Maureen Kelley, PhD, is assistant professor at the Treuman Katz Center for Pediatric Bioethics. At the University of Washington School of Medicine, she is assistant professor in the Department of Pediatrics and adjunct assistant professor in the Department of Medical History and Ethics. Professor Kelley received her BA from the University of North Carolina, Charlotte, and her PhD from Rice University, where she completed a Presidential Fellowship. In 1999, she was awarded a Charlotte Newcombe Fellowship from the Woodrow Wilson Foundation.
Professor Kelley conducts research on ethical issues in pediatric global health and international research ethics. Her current research projects include supporting adolescent decision-making in resource-poor settings, barriers to HIV/AIDS prevention among at-risk adolescents, promoting the capacities of children and adolescents orphaned by AIDS, infant feeding practices in HIV-infected mothers and the role of moral compromise in global health practice and policy.
As part of the NIH Comprehensive International Program of Research on AIDS, Professor Kelley is currently working with Dr. Susan Miller and Dr. Alexander Chernov in Tomsk, Siberia, to develop a research ethics program.
She is also involved in an ongoing collaboration with the faculty in the Department of Community Medicine at the University of Zambia School of Medicine. The project involves at-risk children and adolescents in Lusaka, Zambia, and was originally sponsored by the Fogarty Framework Grant in Global Health, National Institutes of Health and the Sparkman Center for Global Health at the University of Alabama at Birmingham.
Professor Kelley lectures nationally and internationally on bioethical issues related to global health and pediatrics, and has been extensively published on issues in international research ethics, human subject protections in the context of emerging infections and biodefense research and the moral dilemmas faced by the challenges of HIV/AIDS in Southern Africa.

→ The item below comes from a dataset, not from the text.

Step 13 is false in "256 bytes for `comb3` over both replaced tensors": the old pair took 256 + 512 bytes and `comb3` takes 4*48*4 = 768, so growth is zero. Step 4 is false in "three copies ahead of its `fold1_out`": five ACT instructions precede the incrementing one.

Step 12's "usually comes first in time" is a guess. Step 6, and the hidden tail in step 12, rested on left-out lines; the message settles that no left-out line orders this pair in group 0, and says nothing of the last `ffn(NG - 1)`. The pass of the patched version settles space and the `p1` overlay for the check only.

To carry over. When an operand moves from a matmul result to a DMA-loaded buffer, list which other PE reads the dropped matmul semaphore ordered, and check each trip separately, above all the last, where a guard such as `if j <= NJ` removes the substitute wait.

She has served on the Policy, Ethics and Law core for the Southeast Regional Center of Excellence for Emerging Infections and Biodefense, sponsored by the National Institute for Allergy and Infectious Diseases.
In 2007, Professor Kelley won the Director’s Teaching Award from the University of Alabama Honors Program. She is currently completing a book on the reasons and limits of moral compromise, with applications in global health.